And like again, he genuinely does believe he is saving people too.
PHEW. anyway, thanks for your addition, i really enjoyed reading it!! Clearly i love stephen and he and dorthea having parallels was not something I expected; it makes me wonder if those two knew each other, and if those two bonded over the fact that they were handed to the religious life by their fathers who more or less, were shamed by their presence or didn't know what to do. I mean, historically toward the end of Wolsey's life, Stephen was one of the last people he contacted so it would surprise me if maybe, those two met. And if Thomas knew Dorthea as a child, Stephen probably also knew her as well , and those two would've had a lot in common. I know she wasn't a Winchester nun but that would've been something.

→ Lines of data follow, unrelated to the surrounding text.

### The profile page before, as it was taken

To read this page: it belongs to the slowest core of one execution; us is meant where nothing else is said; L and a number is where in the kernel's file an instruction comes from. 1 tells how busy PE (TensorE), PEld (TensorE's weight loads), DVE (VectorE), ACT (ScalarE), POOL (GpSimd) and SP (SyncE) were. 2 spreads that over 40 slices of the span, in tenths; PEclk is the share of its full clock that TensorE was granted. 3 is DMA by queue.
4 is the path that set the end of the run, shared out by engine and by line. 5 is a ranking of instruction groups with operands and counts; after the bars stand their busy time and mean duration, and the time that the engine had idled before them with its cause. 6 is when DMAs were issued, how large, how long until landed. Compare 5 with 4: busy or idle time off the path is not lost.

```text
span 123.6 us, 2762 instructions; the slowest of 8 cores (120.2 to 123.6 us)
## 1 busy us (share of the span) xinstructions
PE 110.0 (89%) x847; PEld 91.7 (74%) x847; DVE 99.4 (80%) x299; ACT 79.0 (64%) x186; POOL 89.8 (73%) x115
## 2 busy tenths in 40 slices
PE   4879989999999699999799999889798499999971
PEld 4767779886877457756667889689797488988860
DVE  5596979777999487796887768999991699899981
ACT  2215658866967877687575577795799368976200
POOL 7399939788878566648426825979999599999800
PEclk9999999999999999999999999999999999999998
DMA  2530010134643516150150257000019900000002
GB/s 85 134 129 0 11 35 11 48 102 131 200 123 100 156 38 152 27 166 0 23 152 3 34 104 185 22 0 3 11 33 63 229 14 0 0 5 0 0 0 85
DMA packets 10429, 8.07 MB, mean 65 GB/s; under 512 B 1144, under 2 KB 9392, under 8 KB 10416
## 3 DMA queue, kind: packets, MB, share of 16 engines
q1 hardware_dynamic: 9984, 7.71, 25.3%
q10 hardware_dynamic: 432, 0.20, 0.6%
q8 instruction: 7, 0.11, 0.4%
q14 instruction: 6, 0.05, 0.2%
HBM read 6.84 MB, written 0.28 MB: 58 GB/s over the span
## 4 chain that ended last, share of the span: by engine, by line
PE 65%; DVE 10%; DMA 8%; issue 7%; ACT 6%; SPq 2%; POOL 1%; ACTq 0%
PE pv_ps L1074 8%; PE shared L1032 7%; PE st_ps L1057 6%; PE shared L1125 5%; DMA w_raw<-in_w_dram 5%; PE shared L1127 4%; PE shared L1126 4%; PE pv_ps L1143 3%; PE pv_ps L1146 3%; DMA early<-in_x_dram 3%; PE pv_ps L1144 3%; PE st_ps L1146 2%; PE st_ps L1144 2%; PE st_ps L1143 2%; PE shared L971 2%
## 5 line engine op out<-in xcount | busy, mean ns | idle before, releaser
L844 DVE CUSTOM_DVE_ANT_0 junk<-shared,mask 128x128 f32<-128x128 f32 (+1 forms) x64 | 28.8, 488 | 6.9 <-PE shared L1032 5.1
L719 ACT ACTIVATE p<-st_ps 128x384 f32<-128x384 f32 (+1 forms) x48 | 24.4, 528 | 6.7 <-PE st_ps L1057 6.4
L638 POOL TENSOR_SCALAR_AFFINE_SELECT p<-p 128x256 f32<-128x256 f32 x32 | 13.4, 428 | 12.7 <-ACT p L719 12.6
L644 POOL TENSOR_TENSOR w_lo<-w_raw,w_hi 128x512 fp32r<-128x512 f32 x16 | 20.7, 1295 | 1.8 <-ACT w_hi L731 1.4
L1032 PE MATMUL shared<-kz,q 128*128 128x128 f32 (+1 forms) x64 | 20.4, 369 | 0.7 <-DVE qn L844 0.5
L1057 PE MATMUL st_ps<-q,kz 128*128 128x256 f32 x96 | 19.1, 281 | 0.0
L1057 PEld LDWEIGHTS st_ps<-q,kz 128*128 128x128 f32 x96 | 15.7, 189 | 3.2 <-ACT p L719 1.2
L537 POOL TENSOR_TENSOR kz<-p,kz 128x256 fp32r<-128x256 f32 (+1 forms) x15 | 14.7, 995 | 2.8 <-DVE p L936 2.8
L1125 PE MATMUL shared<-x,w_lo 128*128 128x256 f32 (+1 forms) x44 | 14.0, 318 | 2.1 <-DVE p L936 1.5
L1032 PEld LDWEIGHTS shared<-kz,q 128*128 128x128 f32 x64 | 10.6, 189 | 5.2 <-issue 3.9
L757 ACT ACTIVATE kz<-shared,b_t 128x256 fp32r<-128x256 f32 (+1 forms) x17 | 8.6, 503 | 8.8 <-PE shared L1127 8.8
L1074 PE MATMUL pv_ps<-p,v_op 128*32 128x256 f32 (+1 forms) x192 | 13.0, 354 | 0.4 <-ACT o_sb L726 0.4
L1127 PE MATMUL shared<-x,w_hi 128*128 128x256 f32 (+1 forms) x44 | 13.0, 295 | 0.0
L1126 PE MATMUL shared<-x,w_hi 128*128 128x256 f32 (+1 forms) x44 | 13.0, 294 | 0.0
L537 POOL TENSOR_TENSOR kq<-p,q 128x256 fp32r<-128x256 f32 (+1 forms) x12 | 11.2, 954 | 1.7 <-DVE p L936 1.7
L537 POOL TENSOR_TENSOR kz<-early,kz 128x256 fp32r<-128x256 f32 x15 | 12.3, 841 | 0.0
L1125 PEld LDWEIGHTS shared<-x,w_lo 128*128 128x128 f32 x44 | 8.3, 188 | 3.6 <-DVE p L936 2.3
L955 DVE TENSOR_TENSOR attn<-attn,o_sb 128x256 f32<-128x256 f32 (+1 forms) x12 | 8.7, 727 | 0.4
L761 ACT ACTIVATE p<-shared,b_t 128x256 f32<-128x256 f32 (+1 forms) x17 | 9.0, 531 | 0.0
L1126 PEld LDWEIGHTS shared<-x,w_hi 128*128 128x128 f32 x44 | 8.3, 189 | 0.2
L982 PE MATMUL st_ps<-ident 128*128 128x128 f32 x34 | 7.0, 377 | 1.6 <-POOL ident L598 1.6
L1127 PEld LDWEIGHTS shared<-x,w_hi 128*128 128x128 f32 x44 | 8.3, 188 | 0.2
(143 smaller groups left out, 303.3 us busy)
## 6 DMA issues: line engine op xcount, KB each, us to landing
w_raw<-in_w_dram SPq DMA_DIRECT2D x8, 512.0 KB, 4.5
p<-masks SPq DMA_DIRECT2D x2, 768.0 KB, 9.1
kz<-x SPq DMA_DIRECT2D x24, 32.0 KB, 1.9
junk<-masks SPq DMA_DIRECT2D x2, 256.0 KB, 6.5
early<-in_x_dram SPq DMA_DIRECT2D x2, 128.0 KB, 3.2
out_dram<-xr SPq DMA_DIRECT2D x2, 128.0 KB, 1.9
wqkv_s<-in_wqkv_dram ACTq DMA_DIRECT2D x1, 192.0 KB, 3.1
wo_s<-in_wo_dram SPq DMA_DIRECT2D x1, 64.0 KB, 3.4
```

Thomas and his view of bastards placed into religious vows/holy orders is very interesting. Because his first thought is to assume that now, as adults who choose to stay in said orders, they hate it, or that they don't take it seriously. Which at first, is an understandable misconception. But sometimes, he lets his own personal view of religion overshadow the fact that maybe, just maybe, they are happy in positions that have given them power, status and family. This is about both Dorthea and Stephen, and his relationship to them.

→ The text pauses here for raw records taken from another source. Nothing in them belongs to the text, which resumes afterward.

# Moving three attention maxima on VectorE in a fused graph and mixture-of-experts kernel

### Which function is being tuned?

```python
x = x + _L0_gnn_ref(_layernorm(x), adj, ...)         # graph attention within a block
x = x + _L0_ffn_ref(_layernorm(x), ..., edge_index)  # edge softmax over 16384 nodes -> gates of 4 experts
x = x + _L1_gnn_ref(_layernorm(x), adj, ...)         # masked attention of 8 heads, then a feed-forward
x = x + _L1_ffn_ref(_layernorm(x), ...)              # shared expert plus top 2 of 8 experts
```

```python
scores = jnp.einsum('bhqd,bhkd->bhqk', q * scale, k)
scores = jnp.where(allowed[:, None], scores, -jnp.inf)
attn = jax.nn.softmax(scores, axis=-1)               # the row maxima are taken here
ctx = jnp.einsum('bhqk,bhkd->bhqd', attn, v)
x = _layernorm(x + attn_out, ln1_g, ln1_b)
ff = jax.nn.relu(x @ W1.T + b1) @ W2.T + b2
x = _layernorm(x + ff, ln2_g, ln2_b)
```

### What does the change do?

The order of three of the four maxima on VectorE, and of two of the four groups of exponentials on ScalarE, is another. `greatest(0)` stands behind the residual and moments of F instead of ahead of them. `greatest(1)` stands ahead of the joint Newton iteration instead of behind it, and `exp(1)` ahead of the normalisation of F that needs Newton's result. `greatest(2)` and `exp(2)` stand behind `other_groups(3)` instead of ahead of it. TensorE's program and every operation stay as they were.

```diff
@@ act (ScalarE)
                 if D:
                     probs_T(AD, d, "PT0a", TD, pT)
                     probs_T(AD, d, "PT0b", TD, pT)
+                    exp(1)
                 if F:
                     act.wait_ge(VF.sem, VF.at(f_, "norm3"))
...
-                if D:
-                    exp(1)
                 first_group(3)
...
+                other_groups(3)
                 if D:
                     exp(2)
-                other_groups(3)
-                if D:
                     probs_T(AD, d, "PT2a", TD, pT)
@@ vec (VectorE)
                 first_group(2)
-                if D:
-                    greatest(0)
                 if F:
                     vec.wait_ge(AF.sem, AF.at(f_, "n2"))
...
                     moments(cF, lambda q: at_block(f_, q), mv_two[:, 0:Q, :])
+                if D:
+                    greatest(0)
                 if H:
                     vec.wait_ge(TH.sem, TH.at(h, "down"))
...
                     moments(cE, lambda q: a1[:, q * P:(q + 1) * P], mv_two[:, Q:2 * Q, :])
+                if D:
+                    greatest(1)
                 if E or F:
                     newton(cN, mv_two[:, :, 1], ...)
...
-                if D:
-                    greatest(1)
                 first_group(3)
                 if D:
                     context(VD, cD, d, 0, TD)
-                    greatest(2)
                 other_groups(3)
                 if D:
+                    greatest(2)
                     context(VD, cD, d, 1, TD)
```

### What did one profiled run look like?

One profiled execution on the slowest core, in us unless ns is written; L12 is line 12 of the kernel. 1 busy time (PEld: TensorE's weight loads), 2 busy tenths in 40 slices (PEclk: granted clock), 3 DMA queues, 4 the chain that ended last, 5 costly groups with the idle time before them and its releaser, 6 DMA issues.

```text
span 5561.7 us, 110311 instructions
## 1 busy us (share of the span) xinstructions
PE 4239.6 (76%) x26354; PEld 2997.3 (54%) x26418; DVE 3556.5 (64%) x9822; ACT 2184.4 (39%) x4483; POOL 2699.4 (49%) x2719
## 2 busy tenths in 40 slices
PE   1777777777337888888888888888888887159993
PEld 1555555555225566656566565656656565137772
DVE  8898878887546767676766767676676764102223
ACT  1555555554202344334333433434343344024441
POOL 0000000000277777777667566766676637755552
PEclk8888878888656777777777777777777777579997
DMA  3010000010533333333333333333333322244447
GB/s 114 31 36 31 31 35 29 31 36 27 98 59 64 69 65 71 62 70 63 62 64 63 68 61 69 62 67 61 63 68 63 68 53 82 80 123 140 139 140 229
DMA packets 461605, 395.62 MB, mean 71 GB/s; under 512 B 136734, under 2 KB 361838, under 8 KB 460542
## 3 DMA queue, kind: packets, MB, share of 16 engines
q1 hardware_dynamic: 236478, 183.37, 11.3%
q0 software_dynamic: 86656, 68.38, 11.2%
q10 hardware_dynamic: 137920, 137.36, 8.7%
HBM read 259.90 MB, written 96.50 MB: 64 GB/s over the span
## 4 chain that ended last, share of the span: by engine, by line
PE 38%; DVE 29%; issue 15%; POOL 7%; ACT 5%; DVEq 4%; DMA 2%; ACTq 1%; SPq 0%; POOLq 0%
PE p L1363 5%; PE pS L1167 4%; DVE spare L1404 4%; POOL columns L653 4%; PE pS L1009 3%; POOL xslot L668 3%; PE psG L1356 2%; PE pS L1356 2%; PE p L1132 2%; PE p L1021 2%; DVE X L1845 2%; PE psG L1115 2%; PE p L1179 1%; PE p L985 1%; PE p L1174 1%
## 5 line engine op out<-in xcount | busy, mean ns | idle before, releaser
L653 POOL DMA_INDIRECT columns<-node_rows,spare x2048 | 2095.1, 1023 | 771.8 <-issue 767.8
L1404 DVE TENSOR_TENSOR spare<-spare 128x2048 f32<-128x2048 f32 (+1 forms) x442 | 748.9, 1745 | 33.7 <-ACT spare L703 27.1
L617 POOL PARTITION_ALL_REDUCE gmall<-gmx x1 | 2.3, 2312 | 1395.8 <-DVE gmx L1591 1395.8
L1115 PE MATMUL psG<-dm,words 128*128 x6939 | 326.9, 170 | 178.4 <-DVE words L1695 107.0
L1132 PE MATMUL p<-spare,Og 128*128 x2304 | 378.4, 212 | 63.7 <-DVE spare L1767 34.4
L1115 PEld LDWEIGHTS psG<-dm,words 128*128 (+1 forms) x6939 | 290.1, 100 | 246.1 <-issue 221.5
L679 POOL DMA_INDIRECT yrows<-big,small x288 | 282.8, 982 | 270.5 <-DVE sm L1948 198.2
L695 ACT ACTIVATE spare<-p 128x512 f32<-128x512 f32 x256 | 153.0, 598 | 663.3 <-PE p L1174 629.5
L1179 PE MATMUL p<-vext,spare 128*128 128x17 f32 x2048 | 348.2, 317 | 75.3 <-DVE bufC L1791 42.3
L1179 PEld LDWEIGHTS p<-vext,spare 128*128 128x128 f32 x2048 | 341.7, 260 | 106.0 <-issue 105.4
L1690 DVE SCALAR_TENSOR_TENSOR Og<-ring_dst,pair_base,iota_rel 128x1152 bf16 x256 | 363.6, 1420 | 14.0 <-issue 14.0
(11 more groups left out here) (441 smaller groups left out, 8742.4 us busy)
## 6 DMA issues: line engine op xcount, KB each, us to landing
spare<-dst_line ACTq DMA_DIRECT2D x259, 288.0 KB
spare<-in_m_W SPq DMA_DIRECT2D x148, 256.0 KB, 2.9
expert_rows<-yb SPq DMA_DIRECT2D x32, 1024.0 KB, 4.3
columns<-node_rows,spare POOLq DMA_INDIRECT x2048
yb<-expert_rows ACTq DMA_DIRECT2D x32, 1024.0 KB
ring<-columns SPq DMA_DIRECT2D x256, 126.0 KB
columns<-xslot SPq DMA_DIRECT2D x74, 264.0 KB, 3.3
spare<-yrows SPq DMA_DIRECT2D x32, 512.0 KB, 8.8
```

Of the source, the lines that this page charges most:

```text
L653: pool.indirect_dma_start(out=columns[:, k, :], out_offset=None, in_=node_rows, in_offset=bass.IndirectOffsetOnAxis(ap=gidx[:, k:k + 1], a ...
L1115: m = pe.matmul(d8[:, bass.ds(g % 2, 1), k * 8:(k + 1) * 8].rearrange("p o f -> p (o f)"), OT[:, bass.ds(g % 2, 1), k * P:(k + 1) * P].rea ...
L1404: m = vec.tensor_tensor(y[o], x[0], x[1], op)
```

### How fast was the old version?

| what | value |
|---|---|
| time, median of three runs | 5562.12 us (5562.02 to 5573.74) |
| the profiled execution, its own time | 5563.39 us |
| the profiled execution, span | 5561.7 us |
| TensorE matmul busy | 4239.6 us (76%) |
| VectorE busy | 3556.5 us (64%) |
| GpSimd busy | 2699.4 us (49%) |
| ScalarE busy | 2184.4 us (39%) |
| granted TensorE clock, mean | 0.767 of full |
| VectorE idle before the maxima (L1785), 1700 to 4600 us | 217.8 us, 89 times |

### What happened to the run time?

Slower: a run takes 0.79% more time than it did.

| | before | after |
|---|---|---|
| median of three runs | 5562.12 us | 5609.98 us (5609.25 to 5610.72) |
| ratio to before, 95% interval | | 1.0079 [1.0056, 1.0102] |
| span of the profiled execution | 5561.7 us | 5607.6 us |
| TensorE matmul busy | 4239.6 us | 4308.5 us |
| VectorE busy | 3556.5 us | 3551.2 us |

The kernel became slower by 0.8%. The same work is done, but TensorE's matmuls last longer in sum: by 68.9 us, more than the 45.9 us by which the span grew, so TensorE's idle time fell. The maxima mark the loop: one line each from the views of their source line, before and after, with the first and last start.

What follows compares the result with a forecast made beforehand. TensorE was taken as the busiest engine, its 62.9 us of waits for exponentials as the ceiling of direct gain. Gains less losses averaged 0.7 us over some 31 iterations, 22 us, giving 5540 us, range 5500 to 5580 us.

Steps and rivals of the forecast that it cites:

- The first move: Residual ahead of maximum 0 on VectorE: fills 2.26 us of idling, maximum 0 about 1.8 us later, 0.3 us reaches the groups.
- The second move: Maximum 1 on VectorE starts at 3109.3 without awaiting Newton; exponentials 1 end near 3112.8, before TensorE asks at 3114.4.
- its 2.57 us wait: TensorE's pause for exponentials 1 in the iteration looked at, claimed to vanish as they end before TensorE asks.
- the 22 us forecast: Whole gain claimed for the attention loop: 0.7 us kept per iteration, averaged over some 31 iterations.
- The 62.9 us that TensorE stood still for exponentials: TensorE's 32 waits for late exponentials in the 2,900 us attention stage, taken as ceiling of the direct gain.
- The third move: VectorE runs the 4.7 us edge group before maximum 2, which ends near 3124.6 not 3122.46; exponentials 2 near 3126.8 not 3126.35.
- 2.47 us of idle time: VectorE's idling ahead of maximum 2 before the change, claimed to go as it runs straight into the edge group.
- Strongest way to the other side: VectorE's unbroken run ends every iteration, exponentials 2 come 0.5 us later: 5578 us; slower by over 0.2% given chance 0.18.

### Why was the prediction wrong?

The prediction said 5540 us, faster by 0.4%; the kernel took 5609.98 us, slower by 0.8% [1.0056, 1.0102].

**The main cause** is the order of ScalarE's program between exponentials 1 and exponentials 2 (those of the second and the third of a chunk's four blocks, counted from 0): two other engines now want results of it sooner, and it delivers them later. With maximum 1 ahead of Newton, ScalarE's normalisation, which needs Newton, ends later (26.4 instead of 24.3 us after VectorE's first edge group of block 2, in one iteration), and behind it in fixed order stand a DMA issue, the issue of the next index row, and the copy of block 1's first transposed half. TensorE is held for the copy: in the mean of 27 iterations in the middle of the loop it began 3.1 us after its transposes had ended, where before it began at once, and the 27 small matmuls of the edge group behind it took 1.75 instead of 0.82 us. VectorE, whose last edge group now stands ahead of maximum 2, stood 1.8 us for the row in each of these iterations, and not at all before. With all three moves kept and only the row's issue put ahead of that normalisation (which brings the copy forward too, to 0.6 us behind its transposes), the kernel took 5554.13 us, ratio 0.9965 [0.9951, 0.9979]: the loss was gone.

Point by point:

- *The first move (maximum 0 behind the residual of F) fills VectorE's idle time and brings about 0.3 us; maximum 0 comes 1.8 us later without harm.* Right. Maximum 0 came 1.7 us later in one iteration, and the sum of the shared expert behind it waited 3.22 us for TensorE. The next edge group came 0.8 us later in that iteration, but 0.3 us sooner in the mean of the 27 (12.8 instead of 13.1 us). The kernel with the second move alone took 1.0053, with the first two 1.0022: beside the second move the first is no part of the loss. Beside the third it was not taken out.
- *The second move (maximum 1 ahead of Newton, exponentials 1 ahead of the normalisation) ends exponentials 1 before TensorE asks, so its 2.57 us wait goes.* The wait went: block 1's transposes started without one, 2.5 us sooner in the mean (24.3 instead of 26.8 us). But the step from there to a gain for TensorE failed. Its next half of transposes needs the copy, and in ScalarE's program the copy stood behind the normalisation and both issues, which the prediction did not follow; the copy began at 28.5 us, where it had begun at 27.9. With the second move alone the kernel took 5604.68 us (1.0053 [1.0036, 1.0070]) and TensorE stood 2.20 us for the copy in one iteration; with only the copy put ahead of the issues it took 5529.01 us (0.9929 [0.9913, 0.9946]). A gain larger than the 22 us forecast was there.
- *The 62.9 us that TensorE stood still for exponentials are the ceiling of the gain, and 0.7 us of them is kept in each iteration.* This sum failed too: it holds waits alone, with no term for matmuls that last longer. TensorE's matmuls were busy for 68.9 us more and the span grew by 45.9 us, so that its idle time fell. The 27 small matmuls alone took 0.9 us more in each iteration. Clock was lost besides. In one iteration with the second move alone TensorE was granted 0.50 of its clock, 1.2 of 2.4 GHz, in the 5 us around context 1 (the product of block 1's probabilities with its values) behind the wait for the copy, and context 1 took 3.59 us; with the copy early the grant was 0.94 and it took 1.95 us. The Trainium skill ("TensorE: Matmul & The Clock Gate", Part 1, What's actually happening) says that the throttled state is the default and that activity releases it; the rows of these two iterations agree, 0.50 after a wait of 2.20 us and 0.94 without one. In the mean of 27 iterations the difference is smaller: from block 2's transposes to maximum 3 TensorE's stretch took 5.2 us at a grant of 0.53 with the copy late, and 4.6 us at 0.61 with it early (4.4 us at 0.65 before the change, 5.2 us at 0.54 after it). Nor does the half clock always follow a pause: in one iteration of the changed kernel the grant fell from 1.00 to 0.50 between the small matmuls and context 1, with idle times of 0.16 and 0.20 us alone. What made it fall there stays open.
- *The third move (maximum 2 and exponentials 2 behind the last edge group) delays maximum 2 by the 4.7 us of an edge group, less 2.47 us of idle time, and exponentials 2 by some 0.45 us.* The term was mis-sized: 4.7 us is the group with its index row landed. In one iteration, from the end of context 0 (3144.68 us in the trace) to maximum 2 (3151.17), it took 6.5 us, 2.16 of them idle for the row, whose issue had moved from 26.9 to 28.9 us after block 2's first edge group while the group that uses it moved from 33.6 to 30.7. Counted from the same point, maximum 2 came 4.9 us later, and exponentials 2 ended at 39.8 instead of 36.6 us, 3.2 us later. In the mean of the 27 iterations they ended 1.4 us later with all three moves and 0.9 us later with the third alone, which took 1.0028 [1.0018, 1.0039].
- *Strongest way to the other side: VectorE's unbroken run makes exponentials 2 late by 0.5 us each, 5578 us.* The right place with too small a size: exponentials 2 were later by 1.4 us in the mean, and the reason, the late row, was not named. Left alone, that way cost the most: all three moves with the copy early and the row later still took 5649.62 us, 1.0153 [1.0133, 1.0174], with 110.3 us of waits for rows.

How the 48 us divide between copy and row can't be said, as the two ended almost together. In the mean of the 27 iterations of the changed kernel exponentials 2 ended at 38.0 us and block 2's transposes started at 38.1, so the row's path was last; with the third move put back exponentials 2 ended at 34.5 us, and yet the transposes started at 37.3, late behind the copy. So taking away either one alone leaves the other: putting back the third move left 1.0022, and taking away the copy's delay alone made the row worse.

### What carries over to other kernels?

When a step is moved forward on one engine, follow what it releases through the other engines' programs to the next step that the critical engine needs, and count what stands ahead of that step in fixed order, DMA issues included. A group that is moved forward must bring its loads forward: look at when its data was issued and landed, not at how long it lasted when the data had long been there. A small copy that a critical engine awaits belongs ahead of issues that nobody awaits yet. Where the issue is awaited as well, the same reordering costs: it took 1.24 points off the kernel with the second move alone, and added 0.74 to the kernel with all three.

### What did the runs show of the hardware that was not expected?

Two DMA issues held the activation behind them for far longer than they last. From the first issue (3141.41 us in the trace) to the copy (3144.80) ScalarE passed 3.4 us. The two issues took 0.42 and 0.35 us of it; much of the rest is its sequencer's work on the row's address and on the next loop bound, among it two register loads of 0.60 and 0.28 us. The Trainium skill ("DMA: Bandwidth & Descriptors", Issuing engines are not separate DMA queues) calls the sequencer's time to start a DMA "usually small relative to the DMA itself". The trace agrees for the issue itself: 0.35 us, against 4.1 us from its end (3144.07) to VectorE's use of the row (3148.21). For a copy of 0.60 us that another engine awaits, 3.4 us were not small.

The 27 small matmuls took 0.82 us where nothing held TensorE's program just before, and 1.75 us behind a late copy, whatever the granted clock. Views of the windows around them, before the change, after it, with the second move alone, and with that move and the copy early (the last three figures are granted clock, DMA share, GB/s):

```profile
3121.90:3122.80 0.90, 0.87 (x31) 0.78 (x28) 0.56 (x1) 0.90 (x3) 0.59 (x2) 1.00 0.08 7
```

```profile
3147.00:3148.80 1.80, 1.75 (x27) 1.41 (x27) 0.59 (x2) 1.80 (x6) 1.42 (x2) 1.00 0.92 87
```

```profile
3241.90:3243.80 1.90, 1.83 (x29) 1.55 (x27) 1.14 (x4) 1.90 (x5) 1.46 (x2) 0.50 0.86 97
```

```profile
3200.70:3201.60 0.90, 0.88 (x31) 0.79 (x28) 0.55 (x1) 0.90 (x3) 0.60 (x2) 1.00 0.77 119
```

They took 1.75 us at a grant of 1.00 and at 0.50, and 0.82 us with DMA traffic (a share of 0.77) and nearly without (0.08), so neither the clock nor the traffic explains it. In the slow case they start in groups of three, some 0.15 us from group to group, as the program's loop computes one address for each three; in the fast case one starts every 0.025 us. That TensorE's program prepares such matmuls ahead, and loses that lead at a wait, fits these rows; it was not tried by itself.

Thomas can count a total of two bastards on his fingers forced into the religious life that he's pissed off. and i put the rest under the cut.
He did it first to Stephen, where in the book he mentions that Stephen was basically forced into being a priest even though he didn't want to. He talks about how Stephen loathes being a priest, how it’s this shameful, things that he is embarrassed by (in addition to being well, a bastard). However, being a priest gave Stephen immense amount of power, and he ends up becoming the Bishop of Winchester. There is nothing that states, at his big age, Stephen actually hates being a priest/Bishop.
He also brings up sex with Stephen, basically asking if Stephen has been sleeping with women. Aside from being gay, Stephen takes his vows of celibacy very seriously, and that was something that shocked Thomas. UNDERSTANDABLY, because aside from Stephen, almost all the clergymen Thomas knows are fucking and have kids running around the place. Stephen however, doesn't, and there is that cognitive dissonance from Thomas because he is probably thinking, "why do you take a position you were forced into so seriously, especially when no one else does?" and it's because yes, he was forced into it, but that was the only place he was accepted. he is a family embarrassment, but the clergy became his family.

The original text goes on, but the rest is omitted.